Bioorganic & Medicinal Chemistry Letters published new progress about Adiponectins Role: BSU (Biological Study, Unclassified), BIOL (Biological Study). 584-02-1 belongs to class alcohols-buliding-blocks, name is 3-Pentanol, and the molecular formula is C5H12O, Synthetic Route of 584-02-1.

Referemce:
Alcohol – Wikipedia,
Alcohols – Chemistry LibreTexts

Kang, Jingtian published the artcileControllable bistable smart composite structures driven by liquid crystal elastomer, Formula: C17H28O8S4, the main research area is liquid crystal elastomer smart composite simulation.
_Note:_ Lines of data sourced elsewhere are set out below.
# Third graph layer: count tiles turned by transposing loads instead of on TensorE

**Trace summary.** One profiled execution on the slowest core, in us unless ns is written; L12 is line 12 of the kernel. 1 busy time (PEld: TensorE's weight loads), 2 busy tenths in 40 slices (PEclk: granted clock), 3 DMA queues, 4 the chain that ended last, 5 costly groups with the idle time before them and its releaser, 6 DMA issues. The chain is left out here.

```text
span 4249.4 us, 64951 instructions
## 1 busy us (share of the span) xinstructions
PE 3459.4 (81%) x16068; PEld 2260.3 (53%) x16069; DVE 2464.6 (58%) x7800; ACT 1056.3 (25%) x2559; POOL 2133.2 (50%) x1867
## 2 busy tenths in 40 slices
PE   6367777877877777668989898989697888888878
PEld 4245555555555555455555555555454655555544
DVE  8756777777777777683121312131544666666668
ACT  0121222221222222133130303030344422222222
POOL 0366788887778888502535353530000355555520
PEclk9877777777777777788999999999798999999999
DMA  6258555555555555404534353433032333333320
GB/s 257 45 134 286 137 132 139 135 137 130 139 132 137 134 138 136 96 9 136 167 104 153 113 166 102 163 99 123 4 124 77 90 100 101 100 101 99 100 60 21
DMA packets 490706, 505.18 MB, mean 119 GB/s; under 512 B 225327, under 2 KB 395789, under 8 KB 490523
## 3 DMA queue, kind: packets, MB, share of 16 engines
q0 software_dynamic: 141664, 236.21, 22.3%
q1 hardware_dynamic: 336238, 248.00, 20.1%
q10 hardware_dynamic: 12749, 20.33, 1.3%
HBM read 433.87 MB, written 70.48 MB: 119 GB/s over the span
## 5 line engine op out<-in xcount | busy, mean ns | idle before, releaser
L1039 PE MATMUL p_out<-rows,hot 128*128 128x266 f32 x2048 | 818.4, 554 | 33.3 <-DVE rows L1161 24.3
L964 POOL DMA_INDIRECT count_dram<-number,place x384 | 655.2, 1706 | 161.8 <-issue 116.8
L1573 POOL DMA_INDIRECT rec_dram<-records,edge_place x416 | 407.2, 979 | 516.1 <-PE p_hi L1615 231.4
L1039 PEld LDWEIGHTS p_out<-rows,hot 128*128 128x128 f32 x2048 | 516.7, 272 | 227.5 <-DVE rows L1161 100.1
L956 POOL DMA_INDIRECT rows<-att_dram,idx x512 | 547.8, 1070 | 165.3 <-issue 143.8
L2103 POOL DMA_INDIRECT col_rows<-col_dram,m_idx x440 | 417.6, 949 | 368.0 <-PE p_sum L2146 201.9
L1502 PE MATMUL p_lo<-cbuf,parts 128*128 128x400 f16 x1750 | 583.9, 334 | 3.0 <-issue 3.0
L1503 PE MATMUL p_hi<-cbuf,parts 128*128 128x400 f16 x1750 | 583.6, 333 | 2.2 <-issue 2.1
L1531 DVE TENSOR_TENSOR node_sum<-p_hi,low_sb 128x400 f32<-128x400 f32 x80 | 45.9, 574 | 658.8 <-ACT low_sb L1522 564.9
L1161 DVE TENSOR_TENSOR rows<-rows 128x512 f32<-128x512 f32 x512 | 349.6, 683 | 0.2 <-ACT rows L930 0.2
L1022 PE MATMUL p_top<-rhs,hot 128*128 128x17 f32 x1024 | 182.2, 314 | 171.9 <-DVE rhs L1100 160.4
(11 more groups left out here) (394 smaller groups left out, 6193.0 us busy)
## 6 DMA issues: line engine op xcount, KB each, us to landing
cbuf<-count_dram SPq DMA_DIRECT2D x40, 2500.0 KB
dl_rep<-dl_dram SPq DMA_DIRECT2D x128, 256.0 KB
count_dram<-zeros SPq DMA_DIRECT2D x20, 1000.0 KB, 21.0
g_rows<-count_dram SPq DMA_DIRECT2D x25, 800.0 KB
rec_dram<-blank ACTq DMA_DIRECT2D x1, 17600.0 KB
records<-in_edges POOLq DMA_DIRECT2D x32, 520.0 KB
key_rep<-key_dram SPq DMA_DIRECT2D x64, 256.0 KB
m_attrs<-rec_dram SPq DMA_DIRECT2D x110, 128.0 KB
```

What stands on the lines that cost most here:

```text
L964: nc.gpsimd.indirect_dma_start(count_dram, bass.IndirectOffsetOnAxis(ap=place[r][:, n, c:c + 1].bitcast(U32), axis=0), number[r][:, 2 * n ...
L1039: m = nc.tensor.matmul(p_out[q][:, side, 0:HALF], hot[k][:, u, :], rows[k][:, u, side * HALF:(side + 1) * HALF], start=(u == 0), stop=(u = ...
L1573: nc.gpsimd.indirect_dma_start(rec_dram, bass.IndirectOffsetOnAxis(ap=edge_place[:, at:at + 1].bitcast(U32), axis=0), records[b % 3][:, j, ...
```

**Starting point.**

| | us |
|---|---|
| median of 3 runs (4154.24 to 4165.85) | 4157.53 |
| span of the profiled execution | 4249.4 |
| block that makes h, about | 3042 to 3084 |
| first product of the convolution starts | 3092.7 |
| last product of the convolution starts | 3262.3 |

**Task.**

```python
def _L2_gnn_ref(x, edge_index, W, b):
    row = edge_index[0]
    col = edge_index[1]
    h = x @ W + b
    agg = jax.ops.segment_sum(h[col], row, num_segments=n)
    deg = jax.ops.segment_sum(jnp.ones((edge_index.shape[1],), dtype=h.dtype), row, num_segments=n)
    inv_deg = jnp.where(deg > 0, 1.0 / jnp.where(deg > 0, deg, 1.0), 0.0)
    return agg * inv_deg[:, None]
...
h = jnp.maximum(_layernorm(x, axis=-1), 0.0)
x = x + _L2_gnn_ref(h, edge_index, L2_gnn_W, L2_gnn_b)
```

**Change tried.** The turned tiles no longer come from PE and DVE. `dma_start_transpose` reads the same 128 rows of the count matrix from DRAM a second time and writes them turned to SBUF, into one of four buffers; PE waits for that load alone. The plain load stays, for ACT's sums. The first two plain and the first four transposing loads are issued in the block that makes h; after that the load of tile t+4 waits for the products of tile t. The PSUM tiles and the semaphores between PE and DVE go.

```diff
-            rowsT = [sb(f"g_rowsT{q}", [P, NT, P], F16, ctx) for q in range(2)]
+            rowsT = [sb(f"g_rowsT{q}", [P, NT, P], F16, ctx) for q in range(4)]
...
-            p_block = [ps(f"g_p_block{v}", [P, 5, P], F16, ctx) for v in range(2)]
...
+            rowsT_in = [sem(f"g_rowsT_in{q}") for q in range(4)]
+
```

In this article, we proposed a new way to achieve monostable and bistable characteristics of composite layers based on liquid crystal elastomer (LCE). A smart trilayer composite structure is fabricated using LCE and acrylic elastomer, which can have several morphologies. It keeps flat at room temperature and can deform into a monostable saddle or bistable cylinder surface in response to simple temperature changes. The reversible deformation can be controlled through two parameters including geometrical size and actuation strain. The LCE can be programmed to generate different actuation strains by different formulas during synthesis or different mech. stretches during UV radiation. The deformed morphol. for different sample sizes and actuation strain is calculated using Finite element simulation. By comparison with the exptl. results, we confirm that the phenomena can be captured through numerical simulations. Furthermore, to have a quant. understanding, we use numerical simulation to calculate the deformation of the composite structure by tuning these two parameters and give a morphol. portrait illustrating the relationship between the deformed shape and control parameters.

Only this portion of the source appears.